Even worse was that this necessitated setting in motion the process of getting Raisin fixed, because the city gave a coupon at the time of licensing for a good percentage off of the procedure if it was done within a certain (short) time frame with verification.

So at the vet's office the following day for the spay consultation/doggie physical (cha-ching, cha-ching!), we learned that our bargain (free) purebred Shar-Pei puppy had a very serious problem common to wrinkle-faced dog breeds called entropion.

Which had already caused her wrinkles to push her lashes inward and worst-case-scenario could cause scratching of the cornea and eventually blindness (cha-ching, cha-ching, cha-ching!!).

The vet explained the logic behind taking care of both the spay and the eye lift at the same time.

I might add that I'm thankful I was the one that took her to the vet that day, because had it been the man of the house, I'm not sure the puppy would have come home with him that day.

Not to imply that my husband is heartless...he loves that dog and probably spends more time with her than I do...but as the sole breadwinner in this home, he was faced with one of those weight-of-the-world decisions: hmmm...feed the family this week and keep car #2 limping along or prevent the beloved family dog from going blind in the future? Needless to say, the dog was the least of his worries right then.

Due to the time contstraints and all, and wanting the best for all my family including the dog, I was willing to live on rice and lentils if need be to be sure our dear pup didn't go blind.

Not long after that, she underwent a hysterectomy-of-sorts and an eye-lift.

Both at the same time.

Poor Raisin.
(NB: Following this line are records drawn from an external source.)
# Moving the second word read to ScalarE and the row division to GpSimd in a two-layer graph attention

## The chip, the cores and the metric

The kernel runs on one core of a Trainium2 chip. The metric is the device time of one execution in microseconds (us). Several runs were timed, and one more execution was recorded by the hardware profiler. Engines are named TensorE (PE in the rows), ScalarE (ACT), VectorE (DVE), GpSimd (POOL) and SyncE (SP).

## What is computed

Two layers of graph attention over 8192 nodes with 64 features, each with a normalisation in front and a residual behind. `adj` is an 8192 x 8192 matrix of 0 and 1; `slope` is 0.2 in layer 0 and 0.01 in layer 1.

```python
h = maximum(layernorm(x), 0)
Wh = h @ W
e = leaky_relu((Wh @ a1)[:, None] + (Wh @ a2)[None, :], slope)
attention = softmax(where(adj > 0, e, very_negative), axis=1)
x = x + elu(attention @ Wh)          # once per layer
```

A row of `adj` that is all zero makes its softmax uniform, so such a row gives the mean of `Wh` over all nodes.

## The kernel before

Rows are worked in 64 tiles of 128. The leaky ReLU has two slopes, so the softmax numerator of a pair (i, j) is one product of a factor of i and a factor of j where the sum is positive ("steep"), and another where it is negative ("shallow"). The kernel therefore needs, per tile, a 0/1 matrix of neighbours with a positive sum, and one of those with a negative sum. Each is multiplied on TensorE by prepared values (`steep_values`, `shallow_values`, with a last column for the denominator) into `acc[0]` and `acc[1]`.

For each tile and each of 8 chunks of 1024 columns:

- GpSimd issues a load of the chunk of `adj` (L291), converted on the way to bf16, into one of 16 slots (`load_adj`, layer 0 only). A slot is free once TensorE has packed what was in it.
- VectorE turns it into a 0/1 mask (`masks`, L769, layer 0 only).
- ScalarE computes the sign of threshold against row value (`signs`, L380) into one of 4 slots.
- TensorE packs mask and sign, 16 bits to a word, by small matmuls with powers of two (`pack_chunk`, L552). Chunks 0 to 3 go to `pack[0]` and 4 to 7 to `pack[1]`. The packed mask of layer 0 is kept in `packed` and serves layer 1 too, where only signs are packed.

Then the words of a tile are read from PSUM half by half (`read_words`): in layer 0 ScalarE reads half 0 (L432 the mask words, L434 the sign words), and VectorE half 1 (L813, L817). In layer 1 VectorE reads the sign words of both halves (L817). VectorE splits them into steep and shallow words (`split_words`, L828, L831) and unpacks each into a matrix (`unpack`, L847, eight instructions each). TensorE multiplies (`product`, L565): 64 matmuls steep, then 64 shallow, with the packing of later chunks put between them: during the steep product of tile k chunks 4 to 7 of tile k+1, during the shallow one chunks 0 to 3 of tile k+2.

She was out of commish for a week with stitches hither and yon, and had to add to her humiliation, had to wear one of those lampshade collars.

I'm pretty sure someone must have been through a similar ordeal to have coined that phrase "Sicker than a dog".

She was pitiful.

Needless to say, my husband was not a happy camper shelling out all that money for dog-related expenses.
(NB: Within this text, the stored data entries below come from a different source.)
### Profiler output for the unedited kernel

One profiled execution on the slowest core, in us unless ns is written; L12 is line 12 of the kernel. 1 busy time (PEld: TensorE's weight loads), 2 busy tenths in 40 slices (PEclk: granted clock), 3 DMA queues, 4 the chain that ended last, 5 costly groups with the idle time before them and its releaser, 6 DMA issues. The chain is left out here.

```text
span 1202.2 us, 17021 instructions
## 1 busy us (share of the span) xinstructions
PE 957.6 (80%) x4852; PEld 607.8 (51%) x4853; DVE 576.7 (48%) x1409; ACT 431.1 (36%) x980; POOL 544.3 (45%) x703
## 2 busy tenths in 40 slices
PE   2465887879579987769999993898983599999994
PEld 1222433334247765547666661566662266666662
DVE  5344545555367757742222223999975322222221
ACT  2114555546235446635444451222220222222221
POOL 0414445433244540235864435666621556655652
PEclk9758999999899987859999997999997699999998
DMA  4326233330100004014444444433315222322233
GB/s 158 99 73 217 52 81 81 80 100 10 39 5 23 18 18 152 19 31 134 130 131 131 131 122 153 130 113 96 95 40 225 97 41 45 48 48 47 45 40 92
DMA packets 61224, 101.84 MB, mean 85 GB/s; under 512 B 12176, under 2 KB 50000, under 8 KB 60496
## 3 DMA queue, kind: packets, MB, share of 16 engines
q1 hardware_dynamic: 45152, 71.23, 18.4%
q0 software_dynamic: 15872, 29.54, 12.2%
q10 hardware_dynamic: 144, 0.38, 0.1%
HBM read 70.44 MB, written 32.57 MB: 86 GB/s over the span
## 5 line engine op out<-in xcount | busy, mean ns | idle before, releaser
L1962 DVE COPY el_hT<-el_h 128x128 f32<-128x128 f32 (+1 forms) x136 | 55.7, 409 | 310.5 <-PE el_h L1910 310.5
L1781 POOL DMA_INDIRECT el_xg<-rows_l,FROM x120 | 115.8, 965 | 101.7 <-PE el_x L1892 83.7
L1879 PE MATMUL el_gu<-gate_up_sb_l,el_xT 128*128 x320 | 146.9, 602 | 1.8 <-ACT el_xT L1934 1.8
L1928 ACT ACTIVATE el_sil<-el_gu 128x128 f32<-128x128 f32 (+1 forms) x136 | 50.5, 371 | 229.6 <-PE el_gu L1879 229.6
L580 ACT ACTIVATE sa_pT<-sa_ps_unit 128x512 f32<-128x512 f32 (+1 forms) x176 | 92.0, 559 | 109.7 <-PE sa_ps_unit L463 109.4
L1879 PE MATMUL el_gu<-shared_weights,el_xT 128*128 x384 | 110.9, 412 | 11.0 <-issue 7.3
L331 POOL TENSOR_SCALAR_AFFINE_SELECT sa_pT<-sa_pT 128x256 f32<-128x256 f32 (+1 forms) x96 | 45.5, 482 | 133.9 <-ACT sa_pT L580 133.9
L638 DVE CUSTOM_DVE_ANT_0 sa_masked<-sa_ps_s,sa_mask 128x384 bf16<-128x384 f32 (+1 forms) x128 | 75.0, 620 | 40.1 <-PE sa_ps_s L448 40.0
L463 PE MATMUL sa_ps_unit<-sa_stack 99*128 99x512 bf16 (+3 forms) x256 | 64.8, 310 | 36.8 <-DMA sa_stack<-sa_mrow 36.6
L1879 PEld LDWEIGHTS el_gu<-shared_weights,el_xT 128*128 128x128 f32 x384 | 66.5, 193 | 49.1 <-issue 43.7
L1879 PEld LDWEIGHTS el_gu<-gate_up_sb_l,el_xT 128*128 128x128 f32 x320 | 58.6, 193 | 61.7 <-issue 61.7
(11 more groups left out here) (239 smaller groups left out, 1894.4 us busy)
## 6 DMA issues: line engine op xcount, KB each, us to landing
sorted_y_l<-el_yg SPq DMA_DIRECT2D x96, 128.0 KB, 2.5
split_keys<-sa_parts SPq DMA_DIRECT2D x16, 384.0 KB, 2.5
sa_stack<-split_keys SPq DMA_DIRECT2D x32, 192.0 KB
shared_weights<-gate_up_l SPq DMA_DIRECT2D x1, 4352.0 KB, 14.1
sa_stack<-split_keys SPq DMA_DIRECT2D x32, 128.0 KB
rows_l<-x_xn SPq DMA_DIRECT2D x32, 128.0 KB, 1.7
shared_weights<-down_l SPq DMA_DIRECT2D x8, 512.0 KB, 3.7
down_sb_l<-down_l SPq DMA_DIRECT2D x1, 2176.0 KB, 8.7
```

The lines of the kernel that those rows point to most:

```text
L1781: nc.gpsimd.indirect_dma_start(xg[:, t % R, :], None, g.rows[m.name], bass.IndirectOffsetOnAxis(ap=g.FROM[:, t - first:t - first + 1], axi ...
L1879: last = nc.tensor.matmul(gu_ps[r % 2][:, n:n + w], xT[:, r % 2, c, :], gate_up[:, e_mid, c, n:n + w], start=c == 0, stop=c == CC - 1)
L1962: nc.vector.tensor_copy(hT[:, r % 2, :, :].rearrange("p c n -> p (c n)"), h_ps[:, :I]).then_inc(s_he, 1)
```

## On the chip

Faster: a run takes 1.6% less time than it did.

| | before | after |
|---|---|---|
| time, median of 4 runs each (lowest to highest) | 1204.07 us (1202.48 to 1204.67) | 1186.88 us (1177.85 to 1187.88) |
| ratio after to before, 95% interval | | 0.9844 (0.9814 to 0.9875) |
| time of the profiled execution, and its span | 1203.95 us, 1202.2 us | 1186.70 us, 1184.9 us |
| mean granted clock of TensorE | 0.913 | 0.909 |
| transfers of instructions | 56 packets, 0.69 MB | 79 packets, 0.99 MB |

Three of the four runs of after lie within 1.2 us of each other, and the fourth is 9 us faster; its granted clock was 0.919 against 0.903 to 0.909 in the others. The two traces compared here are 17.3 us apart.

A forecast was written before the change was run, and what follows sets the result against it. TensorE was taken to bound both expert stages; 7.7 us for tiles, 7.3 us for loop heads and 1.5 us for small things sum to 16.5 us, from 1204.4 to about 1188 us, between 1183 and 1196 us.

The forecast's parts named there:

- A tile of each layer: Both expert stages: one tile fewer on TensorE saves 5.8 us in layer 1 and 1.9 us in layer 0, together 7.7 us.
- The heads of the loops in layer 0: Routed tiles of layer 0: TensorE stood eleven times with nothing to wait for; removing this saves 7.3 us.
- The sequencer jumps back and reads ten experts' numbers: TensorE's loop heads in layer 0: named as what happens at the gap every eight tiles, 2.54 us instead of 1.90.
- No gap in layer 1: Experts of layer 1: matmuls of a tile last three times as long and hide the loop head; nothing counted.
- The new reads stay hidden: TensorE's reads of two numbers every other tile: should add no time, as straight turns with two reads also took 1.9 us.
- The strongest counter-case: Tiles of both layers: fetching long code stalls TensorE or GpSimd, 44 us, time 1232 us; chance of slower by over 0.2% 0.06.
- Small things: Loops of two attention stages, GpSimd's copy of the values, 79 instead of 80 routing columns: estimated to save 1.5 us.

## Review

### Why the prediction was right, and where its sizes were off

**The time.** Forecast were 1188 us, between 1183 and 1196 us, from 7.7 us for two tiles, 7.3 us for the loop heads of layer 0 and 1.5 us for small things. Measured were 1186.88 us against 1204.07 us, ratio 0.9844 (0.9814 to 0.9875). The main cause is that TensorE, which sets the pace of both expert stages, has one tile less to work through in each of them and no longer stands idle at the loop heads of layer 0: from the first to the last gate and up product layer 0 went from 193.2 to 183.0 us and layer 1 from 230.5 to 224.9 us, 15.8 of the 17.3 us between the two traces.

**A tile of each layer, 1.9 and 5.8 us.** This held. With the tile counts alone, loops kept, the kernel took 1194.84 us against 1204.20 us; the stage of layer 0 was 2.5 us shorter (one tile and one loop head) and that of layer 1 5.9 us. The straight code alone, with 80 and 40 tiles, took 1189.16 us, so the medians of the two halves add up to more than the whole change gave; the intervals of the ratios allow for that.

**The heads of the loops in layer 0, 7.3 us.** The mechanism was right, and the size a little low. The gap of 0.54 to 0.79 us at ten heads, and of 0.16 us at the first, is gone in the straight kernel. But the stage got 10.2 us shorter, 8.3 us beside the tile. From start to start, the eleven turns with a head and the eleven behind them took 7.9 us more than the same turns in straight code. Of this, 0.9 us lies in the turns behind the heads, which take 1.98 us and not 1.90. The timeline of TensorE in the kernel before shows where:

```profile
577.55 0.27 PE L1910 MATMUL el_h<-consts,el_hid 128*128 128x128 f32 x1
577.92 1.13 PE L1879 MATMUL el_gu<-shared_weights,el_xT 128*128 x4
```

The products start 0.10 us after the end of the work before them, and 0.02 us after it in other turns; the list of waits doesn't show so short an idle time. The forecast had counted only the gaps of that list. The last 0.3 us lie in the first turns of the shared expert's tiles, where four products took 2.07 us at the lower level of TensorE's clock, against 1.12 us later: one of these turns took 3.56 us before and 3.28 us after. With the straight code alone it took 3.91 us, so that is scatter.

I won't even go into how Raisin's wound care and the nasty job of keeping her lampshade collar clean fell to me because no way, no how was he going to do it after spending all that money because I'm just self-sacrificing that way.

Which was precisely why I felt compelled to stage the picture the following day for his desktop background.

The good news is that it did garner the chuckles I had hoped for when he signed on that evening and that picture popped up at him life size.

The bad news? The family dog is the only one that will ever get cosmetic surgery around here.